3- Ils n’ont pas honte : Le verbe est au Htd/Hithpael, qui est la marque d’une action réflexive ou réciproque : la réciprocité est évidente, mais on peut tout aussi bien envisager une réflexivité engendrée par la réciprocité.

Conclusion

Comme on a pu le voir, ma traduction met en valeur certains points particuliers. Ainsi, j’insiste sur la participation de la création, à travers les différents protagonistes que sont les éléments, l’humain, les animaux et la femme, à son propre devenir. Ce sont les formes verbales au H/Hiphil, qui permettent cette participation, dont la nuance est encore trop souvent négligée. Toutes ces formes existent au G/Qal, preuve qu’il s’agit d’un choix délibéré du rédacteur, destiné à faire ressortir le potentiel de réponses et de participation déjà à l’œuvre dès que Dieu propose.

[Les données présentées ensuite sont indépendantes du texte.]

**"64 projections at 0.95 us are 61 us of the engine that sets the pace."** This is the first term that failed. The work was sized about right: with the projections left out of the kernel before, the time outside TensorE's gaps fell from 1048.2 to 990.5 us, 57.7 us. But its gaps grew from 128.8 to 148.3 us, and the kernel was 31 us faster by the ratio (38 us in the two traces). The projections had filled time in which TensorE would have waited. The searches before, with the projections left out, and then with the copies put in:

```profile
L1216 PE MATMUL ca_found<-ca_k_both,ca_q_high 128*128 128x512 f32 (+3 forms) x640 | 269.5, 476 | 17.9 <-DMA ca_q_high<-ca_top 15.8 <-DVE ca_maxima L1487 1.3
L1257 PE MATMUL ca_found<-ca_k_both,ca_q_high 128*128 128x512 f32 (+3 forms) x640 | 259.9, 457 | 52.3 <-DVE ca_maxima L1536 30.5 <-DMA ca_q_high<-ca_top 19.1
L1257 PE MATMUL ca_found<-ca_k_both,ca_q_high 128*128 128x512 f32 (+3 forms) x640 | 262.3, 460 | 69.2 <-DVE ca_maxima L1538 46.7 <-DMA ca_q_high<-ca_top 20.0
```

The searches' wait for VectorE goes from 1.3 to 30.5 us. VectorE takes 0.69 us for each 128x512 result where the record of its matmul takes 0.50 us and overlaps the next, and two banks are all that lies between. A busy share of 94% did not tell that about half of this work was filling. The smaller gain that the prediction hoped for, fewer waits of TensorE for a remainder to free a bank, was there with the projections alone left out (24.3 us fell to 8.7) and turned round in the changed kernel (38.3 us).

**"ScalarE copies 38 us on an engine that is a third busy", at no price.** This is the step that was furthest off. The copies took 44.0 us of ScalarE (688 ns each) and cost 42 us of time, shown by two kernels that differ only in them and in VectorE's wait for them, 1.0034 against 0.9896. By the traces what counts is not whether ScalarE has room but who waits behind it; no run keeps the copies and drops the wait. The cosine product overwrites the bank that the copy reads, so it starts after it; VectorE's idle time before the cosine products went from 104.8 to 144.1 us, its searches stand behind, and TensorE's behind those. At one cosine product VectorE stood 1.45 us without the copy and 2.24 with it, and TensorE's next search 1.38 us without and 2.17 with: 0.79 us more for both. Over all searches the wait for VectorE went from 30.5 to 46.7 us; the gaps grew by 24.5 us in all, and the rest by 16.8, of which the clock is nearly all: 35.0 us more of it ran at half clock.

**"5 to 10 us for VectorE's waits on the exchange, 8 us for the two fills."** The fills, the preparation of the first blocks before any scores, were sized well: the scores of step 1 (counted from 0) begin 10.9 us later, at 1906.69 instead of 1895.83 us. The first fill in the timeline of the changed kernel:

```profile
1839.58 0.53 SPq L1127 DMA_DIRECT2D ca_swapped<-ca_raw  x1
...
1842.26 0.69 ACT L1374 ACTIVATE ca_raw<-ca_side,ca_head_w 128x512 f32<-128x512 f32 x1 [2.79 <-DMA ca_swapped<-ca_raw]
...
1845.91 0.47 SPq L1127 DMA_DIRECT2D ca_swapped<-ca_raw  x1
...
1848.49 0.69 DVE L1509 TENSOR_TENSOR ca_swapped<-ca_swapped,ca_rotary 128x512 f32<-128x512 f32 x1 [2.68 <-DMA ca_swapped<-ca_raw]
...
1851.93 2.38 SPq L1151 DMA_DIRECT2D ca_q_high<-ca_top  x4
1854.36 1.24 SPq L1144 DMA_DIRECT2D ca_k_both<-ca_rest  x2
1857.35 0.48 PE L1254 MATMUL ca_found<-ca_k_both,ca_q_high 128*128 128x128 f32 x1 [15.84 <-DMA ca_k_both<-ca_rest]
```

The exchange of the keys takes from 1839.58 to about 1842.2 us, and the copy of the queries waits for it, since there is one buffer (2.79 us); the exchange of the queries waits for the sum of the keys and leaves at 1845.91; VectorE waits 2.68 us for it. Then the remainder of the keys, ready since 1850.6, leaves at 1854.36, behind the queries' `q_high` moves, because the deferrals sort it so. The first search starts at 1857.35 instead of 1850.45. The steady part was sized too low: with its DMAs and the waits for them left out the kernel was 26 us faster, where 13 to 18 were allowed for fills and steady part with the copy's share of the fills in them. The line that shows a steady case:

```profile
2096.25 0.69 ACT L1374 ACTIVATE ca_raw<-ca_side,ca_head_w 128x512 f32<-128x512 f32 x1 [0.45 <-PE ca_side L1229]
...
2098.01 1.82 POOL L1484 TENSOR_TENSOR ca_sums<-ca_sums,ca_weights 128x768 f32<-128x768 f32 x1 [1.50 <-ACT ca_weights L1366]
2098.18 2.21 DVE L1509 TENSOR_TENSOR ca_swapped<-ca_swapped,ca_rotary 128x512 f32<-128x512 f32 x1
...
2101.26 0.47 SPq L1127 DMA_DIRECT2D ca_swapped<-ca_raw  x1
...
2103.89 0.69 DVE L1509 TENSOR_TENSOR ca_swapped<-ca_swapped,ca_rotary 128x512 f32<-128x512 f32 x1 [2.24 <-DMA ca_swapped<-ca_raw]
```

La persuasion de Dieu trouve une réponse dans une action qu’il est dommage de réduire, d’autant que cette interaction traduit profondément la pensée juive pour qui la relation entre Dieu et le monde est une donnée essentielle.

J’ai également voulu faire ressortir la nuance qu’il me semble essentiel de conserver entre « humain » et « homme ». Conserver cette distinction permet de nourrir la réflexion sur l’évolution de l’humanité vers une complexité croissante, qui la rend à la fois semblable à l’animal (ils sont tous deux issus de la terre), et cependant, dès le départ, fondamentalement différente (seul l’humain est insufflé du souffle de Dieu).

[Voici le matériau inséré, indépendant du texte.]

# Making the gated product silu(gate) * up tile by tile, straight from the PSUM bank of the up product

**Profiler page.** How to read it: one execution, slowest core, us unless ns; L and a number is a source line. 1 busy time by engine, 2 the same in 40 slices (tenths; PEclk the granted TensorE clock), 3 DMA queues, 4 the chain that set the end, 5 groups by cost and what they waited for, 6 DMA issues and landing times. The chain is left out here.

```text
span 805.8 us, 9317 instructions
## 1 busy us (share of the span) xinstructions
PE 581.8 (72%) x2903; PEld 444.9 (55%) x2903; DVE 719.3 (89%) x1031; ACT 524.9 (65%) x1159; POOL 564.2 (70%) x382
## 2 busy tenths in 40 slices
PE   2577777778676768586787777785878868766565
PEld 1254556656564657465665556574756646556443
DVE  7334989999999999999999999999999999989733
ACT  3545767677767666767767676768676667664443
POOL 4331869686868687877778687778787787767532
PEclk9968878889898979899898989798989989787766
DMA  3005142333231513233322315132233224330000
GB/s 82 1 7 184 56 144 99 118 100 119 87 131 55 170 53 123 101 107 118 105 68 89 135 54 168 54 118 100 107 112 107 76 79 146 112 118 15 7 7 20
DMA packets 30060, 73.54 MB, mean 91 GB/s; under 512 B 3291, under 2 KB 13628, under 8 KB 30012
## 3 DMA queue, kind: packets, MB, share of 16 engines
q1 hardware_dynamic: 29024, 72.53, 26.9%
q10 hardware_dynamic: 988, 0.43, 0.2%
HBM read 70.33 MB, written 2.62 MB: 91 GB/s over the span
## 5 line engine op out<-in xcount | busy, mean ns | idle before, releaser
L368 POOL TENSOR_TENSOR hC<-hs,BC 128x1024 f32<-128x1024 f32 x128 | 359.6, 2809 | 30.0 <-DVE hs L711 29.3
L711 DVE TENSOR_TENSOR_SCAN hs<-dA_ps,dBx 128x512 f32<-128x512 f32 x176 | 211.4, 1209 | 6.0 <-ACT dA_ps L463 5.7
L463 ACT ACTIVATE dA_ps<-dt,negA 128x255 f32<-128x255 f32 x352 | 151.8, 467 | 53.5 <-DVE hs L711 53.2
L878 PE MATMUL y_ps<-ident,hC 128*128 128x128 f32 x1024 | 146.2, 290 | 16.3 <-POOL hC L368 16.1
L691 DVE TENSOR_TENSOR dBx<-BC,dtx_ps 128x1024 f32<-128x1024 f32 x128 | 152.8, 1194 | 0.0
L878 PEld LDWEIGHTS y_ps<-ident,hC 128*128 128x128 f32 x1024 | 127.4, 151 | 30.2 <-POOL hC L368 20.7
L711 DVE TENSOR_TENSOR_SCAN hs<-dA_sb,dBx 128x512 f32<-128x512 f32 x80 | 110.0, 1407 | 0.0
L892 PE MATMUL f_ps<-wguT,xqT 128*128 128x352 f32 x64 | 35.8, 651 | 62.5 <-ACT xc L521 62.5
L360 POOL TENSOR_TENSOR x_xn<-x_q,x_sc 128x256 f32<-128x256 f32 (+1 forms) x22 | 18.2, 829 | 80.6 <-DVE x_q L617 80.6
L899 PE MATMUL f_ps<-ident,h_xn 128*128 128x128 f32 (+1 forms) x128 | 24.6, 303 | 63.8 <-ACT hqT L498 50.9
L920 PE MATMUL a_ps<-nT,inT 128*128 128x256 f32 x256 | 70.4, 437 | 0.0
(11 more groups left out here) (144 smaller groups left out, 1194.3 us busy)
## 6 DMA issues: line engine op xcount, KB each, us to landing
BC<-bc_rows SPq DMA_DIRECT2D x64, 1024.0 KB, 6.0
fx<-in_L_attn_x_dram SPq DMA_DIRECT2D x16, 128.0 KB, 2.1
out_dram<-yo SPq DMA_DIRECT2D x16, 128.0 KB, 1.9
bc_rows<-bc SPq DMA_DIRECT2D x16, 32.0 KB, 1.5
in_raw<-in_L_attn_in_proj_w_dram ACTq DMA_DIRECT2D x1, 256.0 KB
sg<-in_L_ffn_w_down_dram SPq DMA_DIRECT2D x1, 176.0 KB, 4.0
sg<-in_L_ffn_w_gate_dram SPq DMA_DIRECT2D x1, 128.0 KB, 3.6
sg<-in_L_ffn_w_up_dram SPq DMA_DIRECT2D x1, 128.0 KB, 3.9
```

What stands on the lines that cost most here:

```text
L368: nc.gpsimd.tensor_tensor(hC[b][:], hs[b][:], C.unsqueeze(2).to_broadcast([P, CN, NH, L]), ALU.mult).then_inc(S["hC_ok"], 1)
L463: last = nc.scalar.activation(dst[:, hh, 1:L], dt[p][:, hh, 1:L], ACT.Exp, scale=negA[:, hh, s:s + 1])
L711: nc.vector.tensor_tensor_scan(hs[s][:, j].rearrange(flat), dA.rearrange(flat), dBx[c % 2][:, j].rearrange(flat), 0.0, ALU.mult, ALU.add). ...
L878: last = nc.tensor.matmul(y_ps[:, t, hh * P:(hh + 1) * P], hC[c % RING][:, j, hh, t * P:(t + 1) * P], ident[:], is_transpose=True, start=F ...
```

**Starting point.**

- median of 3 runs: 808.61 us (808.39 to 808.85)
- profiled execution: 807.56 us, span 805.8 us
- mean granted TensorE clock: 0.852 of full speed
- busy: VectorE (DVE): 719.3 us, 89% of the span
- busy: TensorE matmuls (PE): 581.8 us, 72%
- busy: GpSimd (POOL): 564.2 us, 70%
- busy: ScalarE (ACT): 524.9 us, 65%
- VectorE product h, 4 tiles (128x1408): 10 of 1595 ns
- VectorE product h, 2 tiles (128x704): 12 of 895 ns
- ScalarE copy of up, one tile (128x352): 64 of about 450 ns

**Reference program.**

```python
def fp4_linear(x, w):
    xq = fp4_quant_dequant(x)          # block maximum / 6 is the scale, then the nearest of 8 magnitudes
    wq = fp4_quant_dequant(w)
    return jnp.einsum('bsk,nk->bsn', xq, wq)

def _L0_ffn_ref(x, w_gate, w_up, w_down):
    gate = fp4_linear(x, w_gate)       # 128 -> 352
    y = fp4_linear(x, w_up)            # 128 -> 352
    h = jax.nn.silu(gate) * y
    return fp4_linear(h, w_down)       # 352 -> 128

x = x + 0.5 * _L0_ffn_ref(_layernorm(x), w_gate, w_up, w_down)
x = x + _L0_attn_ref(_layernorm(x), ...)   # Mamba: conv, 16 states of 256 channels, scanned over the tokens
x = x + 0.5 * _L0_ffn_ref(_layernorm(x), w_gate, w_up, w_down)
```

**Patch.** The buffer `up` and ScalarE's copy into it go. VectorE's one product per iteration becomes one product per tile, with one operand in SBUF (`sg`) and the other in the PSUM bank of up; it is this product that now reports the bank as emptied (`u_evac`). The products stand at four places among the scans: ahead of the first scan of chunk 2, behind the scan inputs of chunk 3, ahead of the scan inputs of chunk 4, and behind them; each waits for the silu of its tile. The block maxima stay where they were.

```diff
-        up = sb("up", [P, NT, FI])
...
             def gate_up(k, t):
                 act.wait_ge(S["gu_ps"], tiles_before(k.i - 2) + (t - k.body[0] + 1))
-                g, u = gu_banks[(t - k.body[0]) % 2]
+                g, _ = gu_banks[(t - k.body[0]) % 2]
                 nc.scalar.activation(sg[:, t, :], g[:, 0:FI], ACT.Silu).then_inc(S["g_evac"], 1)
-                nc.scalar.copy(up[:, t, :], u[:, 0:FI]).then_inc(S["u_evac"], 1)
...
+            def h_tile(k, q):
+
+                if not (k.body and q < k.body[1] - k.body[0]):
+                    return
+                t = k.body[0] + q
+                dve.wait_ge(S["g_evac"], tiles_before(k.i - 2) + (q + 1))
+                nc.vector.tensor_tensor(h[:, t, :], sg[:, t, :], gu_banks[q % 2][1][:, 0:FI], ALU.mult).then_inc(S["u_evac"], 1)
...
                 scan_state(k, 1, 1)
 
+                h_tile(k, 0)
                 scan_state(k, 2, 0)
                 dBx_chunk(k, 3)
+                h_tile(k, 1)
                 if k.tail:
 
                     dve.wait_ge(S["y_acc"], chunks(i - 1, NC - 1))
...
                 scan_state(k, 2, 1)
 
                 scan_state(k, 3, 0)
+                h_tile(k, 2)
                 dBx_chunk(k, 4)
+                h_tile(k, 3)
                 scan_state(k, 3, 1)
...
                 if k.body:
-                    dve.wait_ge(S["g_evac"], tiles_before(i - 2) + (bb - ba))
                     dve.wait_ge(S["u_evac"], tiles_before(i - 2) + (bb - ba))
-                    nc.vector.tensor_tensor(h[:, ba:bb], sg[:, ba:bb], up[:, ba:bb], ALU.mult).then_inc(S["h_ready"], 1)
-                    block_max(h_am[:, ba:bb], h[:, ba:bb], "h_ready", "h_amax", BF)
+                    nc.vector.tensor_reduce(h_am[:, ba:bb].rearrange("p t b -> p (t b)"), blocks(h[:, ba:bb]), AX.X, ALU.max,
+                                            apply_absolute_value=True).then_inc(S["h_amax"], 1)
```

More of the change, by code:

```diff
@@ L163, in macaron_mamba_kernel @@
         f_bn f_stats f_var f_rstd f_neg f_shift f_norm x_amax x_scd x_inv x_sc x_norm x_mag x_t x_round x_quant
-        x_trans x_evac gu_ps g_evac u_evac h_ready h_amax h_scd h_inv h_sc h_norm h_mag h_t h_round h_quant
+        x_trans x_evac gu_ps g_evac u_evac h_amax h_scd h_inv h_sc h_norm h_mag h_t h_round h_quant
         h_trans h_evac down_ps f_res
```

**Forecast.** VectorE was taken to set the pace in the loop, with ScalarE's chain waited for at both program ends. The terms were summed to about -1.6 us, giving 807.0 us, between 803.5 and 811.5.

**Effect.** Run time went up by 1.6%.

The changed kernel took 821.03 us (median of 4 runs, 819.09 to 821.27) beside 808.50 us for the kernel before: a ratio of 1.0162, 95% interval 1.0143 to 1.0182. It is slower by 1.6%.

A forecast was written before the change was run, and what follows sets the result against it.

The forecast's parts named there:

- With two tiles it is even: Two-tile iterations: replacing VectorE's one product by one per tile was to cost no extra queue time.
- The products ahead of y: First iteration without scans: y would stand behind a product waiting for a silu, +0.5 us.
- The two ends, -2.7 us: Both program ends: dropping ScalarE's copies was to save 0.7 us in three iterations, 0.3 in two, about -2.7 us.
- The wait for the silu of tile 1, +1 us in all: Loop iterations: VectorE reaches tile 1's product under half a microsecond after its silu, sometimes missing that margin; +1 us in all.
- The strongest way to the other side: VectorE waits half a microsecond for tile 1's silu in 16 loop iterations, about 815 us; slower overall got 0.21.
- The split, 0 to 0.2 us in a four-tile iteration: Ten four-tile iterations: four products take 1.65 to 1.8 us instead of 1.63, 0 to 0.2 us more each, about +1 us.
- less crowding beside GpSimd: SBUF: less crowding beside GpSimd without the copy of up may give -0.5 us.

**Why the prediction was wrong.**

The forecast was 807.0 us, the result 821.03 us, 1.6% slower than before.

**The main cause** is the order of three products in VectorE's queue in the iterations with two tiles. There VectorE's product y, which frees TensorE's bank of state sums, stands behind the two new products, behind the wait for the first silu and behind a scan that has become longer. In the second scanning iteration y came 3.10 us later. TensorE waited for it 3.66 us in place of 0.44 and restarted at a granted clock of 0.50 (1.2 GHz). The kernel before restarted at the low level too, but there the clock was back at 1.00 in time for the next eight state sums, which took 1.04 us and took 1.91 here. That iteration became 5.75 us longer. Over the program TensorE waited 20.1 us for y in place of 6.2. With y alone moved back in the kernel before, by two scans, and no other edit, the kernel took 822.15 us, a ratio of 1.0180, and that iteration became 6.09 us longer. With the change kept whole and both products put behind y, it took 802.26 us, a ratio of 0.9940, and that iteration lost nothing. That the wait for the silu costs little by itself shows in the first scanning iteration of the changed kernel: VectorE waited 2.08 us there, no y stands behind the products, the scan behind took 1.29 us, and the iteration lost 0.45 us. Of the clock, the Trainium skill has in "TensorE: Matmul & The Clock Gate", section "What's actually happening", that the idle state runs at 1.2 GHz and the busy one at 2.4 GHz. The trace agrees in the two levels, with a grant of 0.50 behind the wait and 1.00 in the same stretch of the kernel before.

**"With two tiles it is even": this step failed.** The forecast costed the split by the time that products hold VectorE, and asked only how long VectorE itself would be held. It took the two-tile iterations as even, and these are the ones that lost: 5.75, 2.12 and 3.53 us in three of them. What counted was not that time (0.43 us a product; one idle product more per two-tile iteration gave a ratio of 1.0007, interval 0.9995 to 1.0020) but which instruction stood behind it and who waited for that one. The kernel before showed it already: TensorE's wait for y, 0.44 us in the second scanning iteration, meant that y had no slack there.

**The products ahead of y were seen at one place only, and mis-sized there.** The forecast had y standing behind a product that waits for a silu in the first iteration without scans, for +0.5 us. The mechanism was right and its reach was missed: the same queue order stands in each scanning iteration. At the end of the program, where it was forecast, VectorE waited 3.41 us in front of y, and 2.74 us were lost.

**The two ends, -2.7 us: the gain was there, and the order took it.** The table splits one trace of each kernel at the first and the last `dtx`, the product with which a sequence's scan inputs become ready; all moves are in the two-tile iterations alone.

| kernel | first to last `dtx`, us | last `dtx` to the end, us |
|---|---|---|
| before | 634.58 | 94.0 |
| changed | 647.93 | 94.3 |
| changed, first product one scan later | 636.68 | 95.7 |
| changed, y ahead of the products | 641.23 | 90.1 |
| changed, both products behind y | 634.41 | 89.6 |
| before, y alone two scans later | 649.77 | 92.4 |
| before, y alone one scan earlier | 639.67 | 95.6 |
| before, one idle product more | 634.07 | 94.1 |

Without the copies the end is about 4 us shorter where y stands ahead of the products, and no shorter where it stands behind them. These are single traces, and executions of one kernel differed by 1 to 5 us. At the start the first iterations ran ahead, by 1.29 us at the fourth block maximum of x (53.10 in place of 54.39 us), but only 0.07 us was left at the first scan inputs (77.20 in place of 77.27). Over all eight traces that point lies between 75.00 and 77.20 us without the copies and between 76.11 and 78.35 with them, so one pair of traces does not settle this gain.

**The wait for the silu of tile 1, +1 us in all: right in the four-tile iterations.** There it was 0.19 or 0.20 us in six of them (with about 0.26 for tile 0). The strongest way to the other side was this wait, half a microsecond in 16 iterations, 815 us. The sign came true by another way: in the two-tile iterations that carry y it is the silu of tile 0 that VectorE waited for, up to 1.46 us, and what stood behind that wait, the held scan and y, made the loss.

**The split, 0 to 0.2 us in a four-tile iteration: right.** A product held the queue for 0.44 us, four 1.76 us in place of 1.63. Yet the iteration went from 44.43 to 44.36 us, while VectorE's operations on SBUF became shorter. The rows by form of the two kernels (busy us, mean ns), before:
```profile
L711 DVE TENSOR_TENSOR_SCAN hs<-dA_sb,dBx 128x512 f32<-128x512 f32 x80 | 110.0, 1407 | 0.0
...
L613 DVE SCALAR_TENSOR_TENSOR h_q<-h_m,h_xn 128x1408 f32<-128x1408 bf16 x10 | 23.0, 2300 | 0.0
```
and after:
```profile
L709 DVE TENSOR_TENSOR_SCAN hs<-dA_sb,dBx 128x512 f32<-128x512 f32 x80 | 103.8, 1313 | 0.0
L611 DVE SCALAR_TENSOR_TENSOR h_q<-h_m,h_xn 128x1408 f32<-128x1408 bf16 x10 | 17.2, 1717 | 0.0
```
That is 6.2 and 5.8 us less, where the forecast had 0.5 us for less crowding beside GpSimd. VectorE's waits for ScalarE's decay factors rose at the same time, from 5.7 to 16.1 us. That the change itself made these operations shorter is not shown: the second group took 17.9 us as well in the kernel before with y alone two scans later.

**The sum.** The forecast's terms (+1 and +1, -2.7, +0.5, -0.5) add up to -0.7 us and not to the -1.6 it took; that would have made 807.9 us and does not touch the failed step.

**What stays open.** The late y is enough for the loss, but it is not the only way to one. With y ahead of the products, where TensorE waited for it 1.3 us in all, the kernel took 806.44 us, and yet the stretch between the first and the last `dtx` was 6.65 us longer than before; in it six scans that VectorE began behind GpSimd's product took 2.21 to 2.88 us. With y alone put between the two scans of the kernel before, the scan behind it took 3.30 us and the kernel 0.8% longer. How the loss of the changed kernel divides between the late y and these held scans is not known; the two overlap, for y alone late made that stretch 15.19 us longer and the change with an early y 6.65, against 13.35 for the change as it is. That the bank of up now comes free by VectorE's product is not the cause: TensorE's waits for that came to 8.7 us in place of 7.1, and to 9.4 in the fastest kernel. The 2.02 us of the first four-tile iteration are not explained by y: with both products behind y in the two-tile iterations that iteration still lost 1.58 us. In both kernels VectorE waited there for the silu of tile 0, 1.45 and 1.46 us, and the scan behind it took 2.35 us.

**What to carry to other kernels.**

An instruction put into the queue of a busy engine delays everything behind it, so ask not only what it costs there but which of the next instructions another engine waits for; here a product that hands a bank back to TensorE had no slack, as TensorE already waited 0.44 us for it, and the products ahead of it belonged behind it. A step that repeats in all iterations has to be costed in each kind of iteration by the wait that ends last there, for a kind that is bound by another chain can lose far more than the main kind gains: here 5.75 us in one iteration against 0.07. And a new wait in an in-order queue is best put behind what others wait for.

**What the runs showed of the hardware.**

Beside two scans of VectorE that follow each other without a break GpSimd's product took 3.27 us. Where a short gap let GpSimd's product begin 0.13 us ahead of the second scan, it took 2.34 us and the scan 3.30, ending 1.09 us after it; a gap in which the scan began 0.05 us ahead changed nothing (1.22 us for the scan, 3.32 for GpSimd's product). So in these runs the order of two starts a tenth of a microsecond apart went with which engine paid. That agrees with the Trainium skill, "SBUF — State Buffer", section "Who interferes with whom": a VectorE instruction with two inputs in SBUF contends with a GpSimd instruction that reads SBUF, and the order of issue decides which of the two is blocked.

Enfin, je propose une traduction à l’encontre de toute la tradition, en choisissant de faire parler le narrateur, là où, de tout temps, il est admis que ce soit l’humain qui parle. Cette hypothèse ouvre à d’autres possibles, dont on verra, au chapitre 3, quelles peuvent en être les incidences. Il faut cependant savoir qu’il m’aurait été impossible d’oser proposer une nouvelle hypothèse de lecture de ce récit plusieurs fois millénaire sans l’apport de l’analyse syntaxique. Cette grille oblige le lecteur à serrer de près le texte.

C’est de cette lecture rapprochée que peut émerger de nouveaux sens toujours à reconsidérer. L’analyse systématique du vocabulaire et de la syntaxe du texte biblique offre au lecteur qui s’y aventure une source incroyable de finesse, surtout dans une langue comme l’hébreu, qui joue sur les différents niveaux de sens de chaque mot. Ouaknin rappelle à ce sujet que, pour

les hassidim, chaque homme est une lettre ou une partie de lettre. Le livre est terminé quand il ne manque plus aucune lettre. Chacun doit écrire la sienne, s’écrire lui-même pour créer le livre et en renouveler le sens. Cela implique que le lecteur sorte de sa passivité, en croyant qu’il n’a qu’à « absorber » le sens et n’a aucune part à son élaboration (Ouaknin

p. 86). C’est donc à partir de cette traduction, pour prendre à mon tour part à l’écriture du livre, que le commentaire processuel, tel qu’il est développé dans les trois chapitres suivants, s’est déployé.